In the past, this would be viewed as unprincipled, especially coming from a law professor. That the one-time irrational ranting of a lunatic against the presumption of innocence, against every precept of American jurisprudence, in furtherance of an understanding of evidence that suffices whether it’s overwhelming or totally inadequate, based on a nonsensical narrative, has gained acceptance is an extraordinary accomplishment.

It’s taken MacKinnon a lifetime to undermine the legal system, to create a narrative that eliminates all reason, all principle, from the rage of the mob. She was the high priestess of a religion, and she managed to get people to believe in her god. Now the god demands sacrifices.

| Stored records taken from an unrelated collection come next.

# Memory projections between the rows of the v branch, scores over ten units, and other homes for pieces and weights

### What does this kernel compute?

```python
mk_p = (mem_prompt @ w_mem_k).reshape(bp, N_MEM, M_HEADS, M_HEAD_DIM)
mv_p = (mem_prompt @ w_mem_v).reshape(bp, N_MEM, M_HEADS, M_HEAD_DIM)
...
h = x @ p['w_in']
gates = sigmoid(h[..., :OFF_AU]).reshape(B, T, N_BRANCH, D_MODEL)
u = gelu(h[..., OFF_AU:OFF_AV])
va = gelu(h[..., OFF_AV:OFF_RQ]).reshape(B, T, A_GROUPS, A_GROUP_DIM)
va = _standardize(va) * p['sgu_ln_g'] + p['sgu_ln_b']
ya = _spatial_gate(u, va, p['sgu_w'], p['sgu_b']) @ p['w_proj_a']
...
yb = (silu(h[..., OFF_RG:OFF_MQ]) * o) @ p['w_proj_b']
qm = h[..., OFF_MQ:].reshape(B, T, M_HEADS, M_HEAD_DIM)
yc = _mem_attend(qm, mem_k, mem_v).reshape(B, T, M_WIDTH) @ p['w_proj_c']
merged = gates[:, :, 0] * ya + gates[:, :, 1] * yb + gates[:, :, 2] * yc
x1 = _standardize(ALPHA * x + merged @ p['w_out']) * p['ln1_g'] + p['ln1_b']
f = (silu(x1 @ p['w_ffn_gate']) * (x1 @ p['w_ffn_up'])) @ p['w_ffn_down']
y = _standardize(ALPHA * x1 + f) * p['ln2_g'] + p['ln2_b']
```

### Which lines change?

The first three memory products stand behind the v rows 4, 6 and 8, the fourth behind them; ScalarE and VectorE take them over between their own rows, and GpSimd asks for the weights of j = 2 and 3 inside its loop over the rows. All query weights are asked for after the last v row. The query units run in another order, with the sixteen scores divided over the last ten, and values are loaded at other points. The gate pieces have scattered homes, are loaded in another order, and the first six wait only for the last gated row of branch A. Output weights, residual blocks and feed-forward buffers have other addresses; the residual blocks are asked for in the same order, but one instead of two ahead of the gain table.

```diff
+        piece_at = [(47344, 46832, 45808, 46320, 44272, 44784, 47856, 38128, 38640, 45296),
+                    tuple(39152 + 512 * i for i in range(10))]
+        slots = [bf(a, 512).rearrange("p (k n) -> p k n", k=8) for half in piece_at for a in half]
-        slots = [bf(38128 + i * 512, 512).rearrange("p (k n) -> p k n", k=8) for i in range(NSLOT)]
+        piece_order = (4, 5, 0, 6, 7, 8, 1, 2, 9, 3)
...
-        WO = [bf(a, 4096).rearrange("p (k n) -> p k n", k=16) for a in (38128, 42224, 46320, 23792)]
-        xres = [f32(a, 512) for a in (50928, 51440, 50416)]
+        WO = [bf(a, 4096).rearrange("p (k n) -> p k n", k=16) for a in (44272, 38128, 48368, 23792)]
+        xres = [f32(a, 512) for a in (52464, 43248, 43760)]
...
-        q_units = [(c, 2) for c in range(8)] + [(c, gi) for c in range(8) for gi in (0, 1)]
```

10 thoughts on “Catharine MacKinnon, Mother of the Mob

  1. Scott Jacobs

    I’ll admit, I never would have suspected that MacKinnon would agree with the president on something, but she and Trump are in total sync over the Central Park Five, apparently…

    Hmm… I wonder if I should go point that out to her…

  2. B. McLeod

    Ah. Nothing like a good meal with the tectonic plates (and let’s set out the good silver service as well)!

  3. NCFM Carolinas

    McKinnon like so many other man-hating feminists peddled their patriarchy conspiracy ideology and simply waited long enough for the men-are-the-root-of-all-evil seeds firmly planted in fresh eager minds via “gender-studies” courses to take root. A generation later, we reap what the leaders of misandry have sewn. So yes accused men will be sacrificed in ever growing numbers at the alter of their and insatiable false god. And maybe, just maybe a hero will rise from the ashes and lead a revolt. I just hope I live long enough to see the vengeful hero prophesy come true.

    1. SHG Post author

      I would call your comment a bit too conspiratorial, but in MacKinnon’s case (as well as Dworkin’s), it’s not inaccurate.

  4. Fubar

    Quoth Ms. MacKinnon

    These dynamics of inequality have preserved the system in which the more power a man has, the more sexual access he can get away with compelling.

    Inequality? Compel? That’s so “Have Some Madiera, M’dear.”

    A nice little Châteauneuf-du-Pape is a whole different proposition.

  5. Pingback: A Feminist’s War against Justice « The Thinking Housewife

  6. Lee

    “It is widely thought that when something is legally prohibited, it more or less stops.”

    I almost spit my toast over my keyboard! What type of la la land does MacKinnon live in???

    Oh, wait. she’s a law professor. Never mind.